I’ve been struggling this week.
Struggling at the constant hammering that is going on inside my head.
Struggling because I can’t seem to do the do and create actions from the dialogue that runs rampant in my brain 24/7.
Miss A has hand, foot and mouth at the moment so I’m banished to the house until it clears up and whilst there was certainly an opportunity to take advantage of a week at home I can’t seem to focus on one thing.
Over the past three days, I could have cleaned the house top to bottom, gotten on top of Clothes Mountain that threatens to consumer our Master Bedroom or cooked a week’s worth of dinners. But I haven’t.
I could have written a thousand words, gone for a run, filed the pile of papers that need to be filed. But, nope, haven’t done that either. I seem to be doing the little things that are easy to tick off but don’t seem to be getting me anywhere. It’s exhausting.
But, if I get over myself for a minute and be brutally honest, it’s really just laziness isn’t it? I think having a few days at home has caused me to hit a brick wall after a couple of big months at work and a few bouts of illnesses within the family and I have a severe case of the CBFs. Normally, if I was having to take a sick day, I would be working as much as I can from home to keep on top of things but this past three days I decided that it can wait.

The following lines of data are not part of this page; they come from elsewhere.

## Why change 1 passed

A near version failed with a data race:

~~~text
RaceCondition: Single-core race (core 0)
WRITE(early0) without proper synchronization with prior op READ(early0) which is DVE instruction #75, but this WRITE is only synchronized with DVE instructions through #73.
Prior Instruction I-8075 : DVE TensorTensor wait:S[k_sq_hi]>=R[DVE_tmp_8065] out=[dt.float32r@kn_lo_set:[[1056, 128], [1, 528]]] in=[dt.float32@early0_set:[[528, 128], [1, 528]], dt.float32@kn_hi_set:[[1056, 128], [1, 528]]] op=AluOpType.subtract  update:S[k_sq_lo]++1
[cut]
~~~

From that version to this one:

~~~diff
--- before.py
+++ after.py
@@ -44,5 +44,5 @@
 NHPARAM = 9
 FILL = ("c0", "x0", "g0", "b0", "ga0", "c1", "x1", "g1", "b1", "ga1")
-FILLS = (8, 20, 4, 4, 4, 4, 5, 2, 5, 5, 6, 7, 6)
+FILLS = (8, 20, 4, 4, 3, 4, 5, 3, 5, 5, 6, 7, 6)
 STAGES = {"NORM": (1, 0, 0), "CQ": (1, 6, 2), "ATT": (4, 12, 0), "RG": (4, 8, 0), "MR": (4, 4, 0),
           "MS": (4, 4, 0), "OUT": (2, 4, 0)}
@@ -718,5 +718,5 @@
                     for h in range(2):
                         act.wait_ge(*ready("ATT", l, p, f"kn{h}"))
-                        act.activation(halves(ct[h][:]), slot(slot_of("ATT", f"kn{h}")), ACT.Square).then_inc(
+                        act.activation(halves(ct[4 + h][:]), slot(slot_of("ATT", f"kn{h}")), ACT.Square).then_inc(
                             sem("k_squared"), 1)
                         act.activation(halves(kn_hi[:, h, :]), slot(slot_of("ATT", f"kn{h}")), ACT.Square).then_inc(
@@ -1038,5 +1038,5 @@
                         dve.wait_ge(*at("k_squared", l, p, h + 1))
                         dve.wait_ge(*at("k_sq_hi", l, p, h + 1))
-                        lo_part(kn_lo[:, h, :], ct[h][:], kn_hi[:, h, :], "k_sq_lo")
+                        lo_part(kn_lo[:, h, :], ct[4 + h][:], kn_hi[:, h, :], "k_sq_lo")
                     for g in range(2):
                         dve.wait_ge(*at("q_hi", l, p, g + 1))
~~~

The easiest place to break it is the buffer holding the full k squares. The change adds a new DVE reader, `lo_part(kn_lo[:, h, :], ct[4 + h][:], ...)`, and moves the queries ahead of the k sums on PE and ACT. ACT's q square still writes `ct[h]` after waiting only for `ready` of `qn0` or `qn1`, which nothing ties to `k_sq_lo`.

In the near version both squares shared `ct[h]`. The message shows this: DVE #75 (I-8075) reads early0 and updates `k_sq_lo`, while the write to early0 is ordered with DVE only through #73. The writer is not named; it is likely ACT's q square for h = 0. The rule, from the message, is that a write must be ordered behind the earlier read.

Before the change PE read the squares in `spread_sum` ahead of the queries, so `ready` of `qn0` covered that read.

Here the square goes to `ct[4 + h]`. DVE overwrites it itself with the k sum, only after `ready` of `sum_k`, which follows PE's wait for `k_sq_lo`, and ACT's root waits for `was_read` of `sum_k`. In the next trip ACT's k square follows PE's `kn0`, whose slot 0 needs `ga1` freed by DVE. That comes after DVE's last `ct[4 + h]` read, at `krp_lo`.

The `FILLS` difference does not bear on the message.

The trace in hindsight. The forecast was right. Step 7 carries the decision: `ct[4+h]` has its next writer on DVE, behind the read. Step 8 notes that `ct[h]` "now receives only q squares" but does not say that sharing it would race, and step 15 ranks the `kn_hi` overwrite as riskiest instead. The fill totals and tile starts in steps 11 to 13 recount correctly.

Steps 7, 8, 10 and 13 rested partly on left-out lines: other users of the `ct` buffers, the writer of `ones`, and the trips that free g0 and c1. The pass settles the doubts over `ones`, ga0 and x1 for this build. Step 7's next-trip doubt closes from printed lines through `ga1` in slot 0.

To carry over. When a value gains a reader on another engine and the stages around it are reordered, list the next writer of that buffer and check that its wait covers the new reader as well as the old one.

But wallowing, whilst restorative for a little while, can’t last forever and I can see that I need a good, solid day for regrouping and starting afresh. So tomorrow is that day. Once I drop Miss B off to childcare, I will do a house clean, sort through the filing and prioritise what’s next.
And take some time to stop and still my mind.
Until then, it’s time for a long hot shower and a relatively early night! G’night!
Do you ever find yourself struggling? How do you regroup when you become overwhelmed or off-track?